Description: Hymenophore resupinate, perennial, stratose, membranous, adherent, at first appearing as numerous small orbicular or linear colonies 2-10 mm across with free, fulvous, fibrillose margins, merging to form irregular areas to 10 x 5 cm; hymenial surface at first reddish-brown, becoming ferruginous or pallid umber, commonly coarsely and densely tuberculate, sometimes even when slightly velutinate, not creviced; margin fulvous, or concolorous, adherent, fibrillose. Context ferruginous, 0.25-4 mm thick, in annual plants composed of one or two rows of rather scanty setae arising near the hymenial surface, a broad layer of intertwined usually dendriform hyphae and a narrow, reddish-brown, compact cortex bearing dense, brief abhymenial hairs; when perennial stratose with 5-16 layers of setae with context hyphae between and parallel lines of darker colour; generative hyphae 2-2.5 µm diameter, walls 0.5-1 µm thick, golden brown, freely branched, with many short lateral branches, scantily septate. Setal layers 95-130 µm deep, of 5-16 zones with context tissue between; setae acicular, apices long-acuminate, some projecting to 70 µm, 70-130 x 8-12 µm, walls naked, reddish-brown, lumena narrow, expanded towards the bases. Hymenial layer a close palisade of basidia, paraphyses, and paraphysate hyphae. Basidia subclavate, 14-18 x 4.5-5 µm, bearing 2-4 spores; sterigmata slender, erect, to 5 µm long. Paraphyses subclavate, 6-12 x 4-4.5 µm. Paraphysate hyphae dendriform, projecting, brown. Spores suballantoid, apiculate, 4-5.5 x 3-3.5 µm, walls smooth, hyaline, 0.1 µm thick.

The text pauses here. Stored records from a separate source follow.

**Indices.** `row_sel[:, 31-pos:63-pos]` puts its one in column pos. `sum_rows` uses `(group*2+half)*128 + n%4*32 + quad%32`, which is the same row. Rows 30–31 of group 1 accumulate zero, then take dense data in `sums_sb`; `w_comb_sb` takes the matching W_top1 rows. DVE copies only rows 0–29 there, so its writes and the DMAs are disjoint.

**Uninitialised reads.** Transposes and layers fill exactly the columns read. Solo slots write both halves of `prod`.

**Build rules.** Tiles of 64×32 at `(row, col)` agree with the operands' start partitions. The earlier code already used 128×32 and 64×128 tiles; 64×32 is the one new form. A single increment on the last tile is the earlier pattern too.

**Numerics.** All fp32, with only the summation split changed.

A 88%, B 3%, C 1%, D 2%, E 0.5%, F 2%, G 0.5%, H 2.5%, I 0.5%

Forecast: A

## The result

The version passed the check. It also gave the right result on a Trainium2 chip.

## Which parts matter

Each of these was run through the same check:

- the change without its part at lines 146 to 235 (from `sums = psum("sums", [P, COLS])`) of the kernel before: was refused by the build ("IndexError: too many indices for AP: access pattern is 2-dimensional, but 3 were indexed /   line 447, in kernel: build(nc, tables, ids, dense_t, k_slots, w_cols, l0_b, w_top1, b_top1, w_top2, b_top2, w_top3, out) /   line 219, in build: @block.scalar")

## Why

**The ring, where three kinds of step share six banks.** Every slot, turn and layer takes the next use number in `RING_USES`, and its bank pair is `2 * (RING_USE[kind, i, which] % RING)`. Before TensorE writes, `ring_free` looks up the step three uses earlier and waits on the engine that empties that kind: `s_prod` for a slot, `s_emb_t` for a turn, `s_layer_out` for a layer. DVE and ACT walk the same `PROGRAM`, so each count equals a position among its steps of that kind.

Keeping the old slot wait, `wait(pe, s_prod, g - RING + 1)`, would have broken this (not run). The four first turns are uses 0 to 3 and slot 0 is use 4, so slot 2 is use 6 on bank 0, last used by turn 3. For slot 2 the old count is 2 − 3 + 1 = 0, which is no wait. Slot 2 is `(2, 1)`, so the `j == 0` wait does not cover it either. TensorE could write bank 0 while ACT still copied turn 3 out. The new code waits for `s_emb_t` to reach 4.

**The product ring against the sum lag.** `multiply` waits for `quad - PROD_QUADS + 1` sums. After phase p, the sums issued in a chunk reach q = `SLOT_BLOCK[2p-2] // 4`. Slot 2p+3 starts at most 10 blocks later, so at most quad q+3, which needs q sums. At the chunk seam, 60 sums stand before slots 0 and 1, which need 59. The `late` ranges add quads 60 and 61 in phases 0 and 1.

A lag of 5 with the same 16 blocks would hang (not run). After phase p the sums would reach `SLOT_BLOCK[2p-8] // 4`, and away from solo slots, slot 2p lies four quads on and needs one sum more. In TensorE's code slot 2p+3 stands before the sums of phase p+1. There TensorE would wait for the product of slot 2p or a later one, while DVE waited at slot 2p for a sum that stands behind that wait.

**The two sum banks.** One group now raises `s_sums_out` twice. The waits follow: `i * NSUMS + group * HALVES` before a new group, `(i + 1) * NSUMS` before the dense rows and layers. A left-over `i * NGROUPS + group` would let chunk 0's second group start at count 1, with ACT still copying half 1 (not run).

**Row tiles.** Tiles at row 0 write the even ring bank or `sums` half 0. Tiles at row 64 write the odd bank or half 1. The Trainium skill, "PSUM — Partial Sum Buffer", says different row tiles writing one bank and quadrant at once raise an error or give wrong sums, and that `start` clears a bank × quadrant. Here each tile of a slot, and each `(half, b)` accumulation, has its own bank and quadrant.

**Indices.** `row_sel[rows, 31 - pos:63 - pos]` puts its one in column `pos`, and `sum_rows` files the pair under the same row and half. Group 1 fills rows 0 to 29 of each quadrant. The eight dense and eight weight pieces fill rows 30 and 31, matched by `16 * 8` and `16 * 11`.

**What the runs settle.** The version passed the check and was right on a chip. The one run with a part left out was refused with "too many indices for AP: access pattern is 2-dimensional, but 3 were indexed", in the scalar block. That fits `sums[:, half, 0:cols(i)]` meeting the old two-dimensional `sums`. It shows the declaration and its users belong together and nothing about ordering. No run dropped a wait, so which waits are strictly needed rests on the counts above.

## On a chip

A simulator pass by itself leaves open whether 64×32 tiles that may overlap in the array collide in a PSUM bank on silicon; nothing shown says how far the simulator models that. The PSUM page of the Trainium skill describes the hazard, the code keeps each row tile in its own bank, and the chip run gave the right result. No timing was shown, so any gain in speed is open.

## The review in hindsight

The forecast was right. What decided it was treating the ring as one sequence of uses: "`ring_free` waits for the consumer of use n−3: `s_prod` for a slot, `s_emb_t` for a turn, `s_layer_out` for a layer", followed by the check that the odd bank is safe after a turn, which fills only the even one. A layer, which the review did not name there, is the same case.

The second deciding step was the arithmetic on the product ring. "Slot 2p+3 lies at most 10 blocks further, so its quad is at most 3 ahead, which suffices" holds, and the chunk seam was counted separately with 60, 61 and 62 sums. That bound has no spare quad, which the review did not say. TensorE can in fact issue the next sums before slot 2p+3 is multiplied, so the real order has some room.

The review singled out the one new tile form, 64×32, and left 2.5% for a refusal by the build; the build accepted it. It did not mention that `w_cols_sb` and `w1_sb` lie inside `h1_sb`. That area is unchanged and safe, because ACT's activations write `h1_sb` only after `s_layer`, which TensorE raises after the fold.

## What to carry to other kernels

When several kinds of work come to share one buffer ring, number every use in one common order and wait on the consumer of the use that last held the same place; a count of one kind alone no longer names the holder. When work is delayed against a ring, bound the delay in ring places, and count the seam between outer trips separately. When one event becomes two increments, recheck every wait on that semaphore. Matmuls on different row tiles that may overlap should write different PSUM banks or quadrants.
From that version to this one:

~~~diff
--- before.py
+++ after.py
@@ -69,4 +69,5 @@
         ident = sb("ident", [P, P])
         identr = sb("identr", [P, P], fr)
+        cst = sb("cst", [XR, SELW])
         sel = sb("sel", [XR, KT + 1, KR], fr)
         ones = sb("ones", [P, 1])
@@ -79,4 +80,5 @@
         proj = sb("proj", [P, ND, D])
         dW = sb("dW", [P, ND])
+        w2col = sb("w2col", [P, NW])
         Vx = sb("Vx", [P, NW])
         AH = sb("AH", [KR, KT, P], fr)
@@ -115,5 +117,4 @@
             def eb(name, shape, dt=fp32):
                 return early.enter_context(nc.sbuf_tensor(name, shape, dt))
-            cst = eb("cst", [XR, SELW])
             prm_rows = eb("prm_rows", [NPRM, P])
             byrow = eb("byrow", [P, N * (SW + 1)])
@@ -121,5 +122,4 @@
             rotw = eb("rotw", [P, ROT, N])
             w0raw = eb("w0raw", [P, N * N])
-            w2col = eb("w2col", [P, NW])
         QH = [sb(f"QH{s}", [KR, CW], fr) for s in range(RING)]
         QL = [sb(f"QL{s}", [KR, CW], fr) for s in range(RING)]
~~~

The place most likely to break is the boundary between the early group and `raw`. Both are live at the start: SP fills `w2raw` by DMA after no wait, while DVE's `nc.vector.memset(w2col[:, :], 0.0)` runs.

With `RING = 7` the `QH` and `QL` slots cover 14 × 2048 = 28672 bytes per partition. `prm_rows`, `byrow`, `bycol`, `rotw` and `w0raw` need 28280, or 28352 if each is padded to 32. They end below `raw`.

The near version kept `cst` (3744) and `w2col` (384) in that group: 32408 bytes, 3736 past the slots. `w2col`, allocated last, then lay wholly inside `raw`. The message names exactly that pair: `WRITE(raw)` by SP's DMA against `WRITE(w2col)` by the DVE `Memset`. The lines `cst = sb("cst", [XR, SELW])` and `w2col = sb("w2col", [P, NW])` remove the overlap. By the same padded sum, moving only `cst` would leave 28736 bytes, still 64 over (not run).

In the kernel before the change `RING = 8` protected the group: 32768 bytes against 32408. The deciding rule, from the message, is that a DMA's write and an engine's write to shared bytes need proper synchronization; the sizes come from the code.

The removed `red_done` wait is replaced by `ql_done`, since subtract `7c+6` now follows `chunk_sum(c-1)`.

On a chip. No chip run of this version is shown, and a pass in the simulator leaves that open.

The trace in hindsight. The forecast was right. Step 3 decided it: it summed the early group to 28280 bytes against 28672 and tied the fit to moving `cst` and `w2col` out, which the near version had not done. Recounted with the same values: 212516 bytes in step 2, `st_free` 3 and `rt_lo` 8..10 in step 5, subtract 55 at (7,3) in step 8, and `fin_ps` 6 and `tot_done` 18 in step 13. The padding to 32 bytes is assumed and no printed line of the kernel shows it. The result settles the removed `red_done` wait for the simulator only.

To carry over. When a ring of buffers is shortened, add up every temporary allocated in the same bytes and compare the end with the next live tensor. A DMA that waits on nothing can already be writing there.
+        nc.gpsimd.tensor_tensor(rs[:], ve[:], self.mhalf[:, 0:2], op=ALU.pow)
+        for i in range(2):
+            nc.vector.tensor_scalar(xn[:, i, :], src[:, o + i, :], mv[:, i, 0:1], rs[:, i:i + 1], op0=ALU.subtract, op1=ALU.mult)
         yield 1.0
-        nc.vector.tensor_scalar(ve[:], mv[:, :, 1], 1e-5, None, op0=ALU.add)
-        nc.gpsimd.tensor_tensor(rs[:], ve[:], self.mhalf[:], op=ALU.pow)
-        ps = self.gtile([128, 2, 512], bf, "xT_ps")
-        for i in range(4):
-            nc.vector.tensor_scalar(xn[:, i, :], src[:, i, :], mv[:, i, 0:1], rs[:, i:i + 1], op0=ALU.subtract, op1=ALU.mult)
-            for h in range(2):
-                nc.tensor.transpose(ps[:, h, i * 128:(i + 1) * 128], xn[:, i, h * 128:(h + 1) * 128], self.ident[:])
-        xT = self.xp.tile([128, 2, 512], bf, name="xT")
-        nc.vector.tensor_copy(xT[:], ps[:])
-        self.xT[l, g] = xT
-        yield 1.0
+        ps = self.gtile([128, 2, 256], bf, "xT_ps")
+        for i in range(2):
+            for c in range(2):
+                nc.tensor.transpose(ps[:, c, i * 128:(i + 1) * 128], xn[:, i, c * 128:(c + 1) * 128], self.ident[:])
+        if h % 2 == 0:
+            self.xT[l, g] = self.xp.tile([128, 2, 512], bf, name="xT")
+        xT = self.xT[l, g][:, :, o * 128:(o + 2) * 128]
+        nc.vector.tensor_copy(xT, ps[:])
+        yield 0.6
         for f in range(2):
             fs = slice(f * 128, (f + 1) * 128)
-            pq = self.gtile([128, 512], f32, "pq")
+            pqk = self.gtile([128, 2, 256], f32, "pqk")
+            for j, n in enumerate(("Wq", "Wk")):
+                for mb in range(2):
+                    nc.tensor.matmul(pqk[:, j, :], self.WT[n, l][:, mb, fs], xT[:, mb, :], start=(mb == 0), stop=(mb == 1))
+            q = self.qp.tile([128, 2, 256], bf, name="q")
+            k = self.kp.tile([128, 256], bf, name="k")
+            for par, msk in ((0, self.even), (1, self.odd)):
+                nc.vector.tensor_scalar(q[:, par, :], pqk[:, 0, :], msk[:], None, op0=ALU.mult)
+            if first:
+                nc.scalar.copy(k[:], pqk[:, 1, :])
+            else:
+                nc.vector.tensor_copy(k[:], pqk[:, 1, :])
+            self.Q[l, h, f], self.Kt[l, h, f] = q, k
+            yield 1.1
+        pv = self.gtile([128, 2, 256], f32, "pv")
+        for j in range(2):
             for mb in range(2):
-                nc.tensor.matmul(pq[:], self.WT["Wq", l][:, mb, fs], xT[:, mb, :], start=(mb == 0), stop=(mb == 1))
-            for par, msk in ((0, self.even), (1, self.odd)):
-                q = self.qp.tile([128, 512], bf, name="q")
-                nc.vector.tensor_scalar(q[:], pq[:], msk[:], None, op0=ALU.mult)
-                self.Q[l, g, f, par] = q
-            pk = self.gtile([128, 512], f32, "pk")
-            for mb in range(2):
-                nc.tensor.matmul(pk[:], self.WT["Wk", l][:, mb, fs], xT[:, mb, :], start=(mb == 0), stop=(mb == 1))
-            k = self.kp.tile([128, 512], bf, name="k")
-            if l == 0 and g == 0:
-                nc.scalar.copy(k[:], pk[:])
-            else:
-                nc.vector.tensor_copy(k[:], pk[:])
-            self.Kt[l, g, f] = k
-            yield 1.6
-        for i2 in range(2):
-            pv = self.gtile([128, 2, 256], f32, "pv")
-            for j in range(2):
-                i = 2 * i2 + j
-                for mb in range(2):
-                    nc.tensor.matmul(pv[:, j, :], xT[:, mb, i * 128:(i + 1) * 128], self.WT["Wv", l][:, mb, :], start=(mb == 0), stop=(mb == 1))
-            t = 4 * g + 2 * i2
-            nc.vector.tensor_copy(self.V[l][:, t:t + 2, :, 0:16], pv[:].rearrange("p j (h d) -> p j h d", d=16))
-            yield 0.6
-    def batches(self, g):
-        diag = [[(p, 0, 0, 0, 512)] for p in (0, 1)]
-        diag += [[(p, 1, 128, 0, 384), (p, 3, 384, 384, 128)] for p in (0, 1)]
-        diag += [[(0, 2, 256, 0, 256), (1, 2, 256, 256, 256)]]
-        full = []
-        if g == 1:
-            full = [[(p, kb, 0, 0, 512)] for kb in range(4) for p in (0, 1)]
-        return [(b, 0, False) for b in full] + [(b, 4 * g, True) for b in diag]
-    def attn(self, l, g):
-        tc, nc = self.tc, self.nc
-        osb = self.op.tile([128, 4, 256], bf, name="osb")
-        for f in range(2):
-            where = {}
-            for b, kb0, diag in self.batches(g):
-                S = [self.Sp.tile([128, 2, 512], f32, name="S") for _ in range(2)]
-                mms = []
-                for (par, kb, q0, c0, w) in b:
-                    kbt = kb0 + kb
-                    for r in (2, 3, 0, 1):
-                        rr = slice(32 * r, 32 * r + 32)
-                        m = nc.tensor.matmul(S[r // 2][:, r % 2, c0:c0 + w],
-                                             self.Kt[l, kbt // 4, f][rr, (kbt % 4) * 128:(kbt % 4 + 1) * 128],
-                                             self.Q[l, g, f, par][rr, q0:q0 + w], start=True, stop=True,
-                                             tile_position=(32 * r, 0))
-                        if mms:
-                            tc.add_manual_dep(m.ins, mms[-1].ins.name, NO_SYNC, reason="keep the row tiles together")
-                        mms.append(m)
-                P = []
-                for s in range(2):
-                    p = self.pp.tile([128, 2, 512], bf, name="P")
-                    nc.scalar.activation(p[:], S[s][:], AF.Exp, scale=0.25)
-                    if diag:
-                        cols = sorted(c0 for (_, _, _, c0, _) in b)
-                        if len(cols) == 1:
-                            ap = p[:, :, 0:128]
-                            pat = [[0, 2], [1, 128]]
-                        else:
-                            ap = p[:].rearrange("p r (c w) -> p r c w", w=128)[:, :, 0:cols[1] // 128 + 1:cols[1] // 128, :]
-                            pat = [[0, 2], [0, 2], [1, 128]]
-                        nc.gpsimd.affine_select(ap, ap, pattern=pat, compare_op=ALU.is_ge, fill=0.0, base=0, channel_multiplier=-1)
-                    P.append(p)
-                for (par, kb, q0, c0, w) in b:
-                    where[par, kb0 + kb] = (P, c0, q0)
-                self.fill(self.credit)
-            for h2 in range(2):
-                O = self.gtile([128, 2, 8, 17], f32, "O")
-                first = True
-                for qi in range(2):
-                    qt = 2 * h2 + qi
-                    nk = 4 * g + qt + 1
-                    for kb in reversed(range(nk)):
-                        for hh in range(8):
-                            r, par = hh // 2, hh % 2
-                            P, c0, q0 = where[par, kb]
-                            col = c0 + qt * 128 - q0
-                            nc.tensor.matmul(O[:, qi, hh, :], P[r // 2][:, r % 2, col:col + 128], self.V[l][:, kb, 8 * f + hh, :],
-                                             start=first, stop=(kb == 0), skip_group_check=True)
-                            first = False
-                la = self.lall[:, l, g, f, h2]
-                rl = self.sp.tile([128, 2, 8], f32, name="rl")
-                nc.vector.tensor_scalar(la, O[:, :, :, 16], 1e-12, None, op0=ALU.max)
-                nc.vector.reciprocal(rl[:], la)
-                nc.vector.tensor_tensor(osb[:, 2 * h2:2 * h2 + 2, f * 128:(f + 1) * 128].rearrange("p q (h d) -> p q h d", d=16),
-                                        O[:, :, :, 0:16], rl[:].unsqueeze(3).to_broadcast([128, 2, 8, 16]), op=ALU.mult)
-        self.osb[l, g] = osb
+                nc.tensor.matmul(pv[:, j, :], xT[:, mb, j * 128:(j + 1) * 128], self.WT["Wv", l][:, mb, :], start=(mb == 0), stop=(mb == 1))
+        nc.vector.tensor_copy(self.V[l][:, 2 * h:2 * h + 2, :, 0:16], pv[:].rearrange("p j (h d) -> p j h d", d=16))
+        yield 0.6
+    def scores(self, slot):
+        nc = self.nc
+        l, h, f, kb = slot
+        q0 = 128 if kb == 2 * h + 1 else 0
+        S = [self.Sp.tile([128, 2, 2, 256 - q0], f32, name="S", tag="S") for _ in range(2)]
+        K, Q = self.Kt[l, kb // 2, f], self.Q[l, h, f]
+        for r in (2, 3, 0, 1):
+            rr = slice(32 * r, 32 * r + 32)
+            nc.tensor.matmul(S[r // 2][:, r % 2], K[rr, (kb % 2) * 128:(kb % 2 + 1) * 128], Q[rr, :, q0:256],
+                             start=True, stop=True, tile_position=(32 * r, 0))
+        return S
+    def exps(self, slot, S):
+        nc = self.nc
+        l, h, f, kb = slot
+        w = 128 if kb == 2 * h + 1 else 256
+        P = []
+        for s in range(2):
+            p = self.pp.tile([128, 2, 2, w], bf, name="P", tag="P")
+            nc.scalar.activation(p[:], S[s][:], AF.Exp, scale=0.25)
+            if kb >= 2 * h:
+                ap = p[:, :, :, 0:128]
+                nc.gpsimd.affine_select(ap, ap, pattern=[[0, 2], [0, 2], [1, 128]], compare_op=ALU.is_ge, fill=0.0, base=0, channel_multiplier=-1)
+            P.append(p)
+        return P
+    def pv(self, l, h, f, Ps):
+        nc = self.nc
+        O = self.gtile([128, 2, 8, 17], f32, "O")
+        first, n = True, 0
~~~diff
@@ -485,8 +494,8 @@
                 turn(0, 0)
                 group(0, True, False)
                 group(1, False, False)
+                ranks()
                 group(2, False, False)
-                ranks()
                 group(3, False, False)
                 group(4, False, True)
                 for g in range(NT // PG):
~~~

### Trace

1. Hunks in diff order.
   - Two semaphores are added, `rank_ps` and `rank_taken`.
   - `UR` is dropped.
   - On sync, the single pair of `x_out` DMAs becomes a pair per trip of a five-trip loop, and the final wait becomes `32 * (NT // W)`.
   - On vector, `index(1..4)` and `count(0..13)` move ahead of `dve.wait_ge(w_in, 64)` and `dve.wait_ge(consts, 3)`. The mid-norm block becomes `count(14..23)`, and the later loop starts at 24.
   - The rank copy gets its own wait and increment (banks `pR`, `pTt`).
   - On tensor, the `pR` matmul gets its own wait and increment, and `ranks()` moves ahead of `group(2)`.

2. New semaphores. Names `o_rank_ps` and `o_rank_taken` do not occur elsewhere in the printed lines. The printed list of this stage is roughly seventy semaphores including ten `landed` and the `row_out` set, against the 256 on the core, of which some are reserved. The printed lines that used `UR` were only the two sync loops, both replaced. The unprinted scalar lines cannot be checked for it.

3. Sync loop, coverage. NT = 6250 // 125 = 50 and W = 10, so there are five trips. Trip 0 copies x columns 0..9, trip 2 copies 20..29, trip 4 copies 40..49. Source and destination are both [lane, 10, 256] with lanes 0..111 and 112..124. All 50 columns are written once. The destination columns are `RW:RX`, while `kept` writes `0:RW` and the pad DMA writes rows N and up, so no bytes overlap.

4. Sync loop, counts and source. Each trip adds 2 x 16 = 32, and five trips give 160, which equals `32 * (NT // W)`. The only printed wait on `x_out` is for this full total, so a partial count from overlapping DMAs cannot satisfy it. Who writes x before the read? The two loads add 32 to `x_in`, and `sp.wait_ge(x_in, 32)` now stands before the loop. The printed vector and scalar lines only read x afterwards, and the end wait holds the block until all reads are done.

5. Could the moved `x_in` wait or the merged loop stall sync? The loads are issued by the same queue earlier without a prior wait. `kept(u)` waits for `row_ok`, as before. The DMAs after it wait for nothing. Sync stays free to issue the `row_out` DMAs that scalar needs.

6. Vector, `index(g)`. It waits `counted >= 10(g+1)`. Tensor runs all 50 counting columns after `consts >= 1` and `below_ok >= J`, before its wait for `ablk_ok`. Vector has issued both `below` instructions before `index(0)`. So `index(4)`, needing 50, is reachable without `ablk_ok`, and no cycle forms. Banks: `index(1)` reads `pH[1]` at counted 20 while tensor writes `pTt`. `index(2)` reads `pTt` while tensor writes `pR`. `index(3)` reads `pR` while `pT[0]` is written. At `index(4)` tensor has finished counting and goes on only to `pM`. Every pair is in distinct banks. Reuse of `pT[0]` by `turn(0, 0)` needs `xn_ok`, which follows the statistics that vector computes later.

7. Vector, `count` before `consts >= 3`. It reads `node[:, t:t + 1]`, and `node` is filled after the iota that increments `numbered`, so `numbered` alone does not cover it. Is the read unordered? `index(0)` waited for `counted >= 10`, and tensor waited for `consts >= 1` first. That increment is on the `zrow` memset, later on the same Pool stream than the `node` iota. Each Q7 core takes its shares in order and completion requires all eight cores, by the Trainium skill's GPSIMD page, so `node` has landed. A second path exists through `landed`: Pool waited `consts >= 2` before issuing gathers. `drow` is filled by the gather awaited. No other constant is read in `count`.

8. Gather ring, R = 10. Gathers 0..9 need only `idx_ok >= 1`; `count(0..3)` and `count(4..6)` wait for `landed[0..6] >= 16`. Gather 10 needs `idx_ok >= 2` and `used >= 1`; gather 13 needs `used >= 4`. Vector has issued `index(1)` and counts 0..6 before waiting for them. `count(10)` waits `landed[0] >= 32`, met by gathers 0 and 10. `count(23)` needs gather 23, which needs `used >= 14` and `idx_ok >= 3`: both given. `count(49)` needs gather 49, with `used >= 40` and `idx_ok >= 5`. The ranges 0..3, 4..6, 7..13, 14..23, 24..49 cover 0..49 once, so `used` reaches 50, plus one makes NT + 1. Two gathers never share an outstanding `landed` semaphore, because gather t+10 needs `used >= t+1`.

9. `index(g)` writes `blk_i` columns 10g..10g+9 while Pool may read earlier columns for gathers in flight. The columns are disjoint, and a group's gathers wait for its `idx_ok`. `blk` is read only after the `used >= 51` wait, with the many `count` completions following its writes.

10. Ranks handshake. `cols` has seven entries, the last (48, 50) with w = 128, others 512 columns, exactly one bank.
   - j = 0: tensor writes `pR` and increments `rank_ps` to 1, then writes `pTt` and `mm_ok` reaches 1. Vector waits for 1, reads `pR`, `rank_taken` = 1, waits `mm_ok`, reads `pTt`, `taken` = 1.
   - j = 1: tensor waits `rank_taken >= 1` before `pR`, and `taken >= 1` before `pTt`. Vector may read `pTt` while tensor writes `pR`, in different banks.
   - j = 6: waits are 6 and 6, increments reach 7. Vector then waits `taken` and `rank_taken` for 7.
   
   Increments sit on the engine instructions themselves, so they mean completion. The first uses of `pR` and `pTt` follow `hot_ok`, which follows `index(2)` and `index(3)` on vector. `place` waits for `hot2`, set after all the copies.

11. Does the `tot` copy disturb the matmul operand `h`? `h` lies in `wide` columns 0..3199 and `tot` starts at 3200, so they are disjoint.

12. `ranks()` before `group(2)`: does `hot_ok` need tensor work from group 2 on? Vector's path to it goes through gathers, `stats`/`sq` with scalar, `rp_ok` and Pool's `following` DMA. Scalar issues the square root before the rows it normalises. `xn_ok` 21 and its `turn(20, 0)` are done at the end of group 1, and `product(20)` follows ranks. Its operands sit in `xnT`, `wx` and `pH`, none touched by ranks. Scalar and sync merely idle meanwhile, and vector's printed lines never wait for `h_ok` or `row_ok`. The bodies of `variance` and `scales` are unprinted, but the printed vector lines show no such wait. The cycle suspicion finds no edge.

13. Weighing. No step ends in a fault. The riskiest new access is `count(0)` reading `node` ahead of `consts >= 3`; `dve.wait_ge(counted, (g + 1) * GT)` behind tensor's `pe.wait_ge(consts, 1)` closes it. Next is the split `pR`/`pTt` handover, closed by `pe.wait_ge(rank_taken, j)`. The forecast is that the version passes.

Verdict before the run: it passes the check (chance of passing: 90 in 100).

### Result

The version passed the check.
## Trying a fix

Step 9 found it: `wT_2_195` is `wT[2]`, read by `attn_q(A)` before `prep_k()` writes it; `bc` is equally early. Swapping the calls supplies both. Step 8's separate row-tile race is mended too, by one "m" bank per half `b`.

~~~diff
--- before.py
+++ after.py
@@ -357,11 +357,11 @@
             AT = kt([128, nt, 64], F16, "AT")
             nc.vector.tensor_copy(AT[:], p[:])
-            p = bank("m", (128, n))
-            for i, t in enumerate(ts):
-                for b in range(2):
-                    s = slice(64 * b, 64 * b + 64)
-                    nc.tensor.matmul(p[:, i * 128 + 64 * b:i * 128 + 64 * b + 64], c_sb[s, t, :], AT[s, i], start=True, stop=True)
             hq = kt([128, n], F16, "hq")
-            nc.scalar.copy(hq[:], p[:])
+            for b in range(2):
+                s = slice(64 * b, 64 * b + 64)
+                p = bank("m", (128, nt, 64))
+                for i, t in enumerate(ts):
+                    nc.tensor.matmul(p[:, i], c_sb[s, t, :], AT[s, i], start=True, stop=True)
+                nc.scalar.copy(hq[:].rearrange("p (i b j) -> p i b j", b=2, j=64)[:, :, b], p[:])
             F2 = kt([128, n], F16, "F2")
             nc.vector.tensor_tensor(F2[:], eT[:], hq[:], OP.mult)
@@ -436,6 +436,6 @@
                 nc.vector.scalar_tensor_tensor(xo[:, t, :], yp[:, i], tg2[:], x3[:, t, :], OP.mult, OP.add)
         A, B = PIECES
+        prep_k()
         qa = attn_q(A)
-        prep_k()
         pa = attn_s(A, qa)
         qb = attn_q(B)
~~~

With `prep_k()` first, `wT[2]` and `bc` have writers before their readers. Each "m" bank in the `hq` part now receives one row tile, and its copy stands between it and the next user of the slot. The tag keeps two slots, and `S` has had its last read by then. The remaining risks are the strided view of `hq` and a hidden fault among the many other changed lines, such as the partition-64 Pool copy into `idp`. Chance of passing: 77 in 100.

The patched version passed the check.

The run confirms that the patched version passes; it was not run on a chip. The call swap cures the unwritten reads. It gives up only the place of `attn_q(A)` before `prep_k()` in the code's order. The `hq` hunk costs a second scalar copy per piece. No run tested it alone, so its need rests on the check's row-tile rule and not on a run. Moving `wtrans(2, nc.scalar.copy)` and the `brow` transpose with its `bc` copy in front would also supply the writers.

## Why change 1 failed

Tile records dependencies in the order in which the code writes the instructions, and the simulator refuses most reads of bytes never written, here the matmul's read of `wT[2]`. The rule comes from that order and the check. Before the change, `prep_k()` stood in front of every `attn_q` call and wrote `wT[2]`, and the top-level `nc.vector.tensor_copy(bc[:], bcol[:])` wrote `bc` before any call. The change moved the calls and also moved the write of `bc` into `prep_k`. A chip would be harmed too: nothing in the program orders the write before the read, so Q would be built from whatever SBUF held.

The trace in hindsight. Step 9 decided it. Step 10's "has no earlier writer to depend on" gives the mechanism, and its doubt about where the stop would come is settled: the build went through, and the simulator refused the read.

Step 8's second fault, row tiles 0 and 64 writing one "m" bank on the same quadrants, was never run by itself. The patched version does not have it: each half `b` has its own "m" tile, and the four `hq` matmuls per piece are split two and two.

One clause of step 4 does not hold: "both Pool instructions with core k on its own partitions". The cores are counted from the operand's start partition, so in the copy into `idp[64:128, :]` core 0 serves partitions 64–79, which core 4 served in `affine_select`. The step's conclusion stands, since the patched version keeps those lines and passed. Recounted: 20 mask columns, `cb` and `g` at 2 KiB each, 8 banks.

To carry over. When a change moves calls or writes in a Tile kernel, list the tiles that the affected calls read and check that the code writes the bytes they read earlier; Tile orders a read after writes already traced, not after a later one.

Habitat: HABITAT: Bark or decorticated wood of dead branches and trunks associated with a pocket rot.

Distribution: DISTRIBUTION: Australia, Tasmania, New Zealand.

Notes: H. tasmanica may be identified by the usually coarsely tuberculate, ferruginous hymenial surface, fulvous margin of young plants, long and narrow, reddish-brown setae usually arranged in strata, thick-walled narrow hyphae which are freely branched, brown dendriform paraphysate hyphae, and suballantoid spores. The hymenial surface of Australian collections is less tuberculate than those from New Zealand, but in other particulars they are almost identical. Setae are slightly longer in smooth forms, but show an appreciable range in length in all specimens. Spores are scantily produced and found only in specimens actively growing at the time of collecting. Figure 157 was drawn from a young plant showing only two setal layers; in thick specimens as many as 16 layers may develop to occupy the greater part of the context.
Massee's description of the type is faulty in several particulars; for setae are much shorter than he had described them, and spores are shorter and suballantoid. The type specimen was collected in Tasmania, as the type sheet shows, not New Zealand as he had recorded. H. vaginata differs in that setae are of different shape, larger, and usually enmeshed in hyphal sheaths; hyphae are not dendriform, paraphysate hyphae are simple, spores longer and of different shape. Both H. tasmanica and H. vaginata show a general resemblance to H. cinnamomea, since all three are stratose and composed of branched generative hyphae. They differ in possessing a deeply coloured cortex of intertwined and cemented hyphae.